** Supplied records follows **
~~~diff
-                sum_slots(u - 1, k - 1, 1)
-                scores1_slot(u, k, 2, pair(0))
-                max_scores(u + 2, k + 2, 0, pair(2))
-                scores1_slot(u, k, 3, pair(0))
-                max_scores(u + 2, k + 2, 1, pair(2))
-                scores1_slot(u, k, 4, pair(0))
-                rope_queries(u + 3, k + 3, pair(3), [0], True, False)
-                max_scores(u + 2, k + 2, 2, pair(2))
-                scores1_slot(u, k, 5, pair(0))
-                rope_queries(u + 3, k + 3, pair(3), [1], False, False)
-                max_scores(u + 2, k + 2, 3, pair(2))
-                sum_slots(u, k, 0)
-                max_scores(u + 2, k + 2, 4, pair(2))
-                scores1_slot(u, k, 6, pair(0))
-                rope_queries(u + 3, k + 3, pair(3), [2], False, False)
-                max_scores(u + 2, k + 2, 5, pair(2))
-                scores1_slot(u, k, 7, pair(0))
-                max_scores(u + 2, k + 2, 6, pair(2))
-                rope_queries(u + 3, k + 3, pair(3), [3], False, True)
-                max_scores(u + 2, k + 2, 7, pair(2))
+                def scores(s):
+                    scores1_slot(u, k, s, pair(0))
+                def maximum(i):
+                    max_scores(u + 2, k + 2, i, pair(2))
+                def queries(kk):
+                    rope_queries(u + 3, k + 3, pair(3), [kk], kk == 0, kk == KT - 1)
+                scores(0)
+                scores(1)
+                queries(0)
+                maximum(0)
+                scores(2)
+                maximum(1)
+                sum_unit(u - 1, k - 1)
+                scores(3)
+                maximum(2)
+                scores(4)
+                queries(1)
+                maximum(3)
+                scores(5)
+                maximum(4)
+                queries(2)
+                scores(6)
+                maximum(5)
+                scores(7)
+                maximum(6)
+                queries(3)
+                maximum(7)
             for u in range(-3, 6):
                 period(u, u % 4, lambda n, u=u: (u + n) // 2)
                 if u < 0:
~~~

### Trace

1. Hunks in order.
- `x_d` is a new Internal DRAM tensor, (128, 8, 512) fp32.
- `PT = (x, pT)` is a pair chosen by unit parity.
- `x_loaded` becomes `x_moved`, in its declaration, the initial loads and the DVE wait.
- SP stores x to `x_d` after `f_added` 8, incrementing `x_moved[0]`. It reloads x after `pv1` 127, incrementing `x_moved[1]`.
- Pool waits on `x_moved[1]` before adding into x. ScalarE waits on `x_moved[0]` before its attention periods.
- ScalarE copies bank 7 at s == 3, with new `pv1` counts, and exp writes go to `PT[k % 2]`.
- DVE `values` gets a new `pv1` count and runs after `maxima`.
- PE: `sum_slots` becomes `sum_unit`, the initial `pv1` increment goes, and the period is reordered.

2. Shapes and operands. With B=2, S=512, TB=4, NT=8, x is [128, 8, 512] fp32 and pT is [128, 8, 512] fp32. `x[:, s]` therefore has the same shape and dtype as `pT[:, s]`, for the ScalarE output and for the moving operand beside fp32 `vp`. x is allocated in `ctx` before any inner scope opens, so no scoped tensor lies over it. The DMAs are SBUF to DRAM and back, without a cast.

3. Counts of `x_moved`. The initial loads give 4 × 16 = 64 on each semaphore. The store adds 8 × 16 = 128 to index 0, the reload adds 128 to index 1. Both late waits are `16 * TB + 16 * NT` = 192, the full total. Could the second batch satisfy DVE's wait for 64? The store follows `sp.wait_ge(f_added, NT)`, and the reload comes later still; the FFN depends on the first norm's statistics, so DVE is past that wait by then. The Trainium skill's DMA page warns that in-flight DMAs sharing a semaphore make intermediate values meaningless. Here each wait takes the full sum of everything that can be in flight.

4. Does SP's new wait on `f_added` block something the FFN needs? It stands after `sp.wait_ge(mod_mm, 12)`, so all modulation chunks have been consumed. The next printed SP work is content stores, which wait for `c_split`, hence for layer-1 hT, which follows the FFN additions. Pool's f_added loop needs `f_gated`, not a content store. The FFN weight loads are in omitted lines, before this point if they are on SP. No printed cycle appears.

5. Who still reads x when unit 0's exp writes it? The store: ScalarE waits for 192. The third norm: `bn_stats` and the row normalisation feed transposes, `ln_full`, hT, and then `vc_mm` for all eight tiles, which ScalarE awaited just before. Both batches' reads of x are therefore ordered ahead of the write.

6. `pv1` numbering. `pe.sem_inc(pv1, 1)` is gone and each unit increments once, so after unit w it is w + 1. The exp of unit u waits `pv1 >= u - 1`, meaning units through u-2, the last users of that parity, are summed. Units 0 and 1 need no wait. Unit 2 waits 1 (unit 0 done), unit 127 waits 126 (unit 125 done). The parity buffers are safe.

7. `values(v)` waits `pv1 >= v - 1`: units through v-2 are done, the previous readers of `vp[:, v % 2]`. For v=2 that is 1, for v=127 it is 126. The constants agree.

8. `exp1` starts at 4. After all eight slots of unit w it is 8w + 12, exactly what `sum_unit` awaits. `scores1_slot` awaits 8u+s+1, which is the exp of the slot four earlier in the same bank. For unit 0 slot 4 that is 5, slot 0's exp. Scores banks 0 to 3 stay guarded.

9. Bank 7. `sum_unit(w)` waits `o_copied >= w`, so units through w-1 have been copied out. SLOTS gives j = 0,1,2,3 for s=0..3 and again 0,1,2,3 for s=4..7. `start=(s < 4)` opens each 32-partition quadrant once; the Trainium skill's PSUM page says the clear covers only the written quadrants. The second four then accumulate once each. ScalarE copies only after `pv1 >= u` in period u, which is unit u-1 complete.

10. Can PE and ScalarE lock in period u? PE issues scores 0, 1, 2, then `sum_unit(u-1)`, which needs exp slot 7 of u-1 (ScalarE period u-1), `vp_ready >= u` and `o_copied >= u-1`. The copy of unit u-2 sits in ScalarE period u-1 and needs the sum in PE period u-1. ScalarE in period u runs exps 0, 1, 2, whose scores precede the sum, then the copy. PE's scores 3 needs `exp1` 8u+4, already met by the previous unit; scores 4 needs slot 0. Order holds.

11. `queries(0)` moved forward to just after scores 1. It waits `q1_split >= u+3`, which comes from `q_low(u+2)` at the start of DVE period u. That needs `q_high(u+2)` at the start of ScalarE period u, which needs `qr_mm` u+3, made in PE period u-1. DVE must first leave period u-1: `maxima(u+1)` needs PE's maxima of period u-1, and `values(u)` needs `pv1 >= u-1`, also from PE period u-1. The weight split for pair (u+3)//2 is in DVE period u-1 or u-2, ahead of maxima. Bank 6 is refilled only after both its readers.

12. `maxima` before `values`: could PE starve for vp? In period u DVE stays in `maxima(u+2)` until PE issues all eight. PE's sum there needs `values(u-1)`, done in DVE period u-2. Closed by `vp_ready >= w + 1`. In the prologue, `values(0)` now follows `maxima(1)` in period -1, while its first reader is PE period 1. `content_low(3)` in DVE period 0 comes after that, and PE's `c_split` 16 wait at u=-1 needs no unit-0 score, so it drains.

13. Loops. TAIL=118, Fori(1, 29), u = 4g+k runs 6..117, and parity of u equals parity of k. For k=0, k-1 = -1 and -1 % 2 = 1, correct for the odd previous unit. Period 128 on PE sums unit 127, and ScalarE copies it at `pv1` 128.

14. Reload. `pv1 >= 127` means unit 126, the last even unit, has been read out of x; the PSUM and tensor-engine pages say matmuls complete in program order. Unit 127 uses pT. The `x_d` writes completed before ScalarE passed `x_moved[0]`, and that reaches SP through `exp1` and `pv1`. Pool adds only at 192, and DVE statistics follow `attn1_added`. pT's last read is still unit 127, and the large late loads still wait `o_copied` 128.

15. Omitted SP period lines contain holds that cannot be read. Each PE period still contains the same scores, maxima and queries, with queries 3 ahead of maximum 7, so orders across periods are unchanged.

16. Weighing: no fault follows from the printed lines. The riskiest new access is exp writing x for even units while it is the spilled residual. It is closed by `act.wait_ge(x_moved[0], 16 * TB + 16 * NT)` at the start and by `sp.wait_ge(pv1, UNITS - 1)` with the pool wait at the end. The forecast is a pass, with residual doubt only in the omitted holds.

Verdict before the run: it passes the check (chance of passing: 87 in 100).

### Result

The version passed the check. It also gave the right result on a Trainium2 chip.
** End of Supplied records **
* Exercise goal
Scan the entries above for the word "periods", then copy every line in which it occurs.

* Exercise output
- Pool waits on `x_moved[1]` before adding into x. ScalarE waits on `x_moved[0]` before its attention periods.
15. Omitted SP period lines contain holds that cannot be read. Each PE period still contains the same scores, maxima and queries, with queries 3 ahead of maximum 7, so orders across periods are unchanged.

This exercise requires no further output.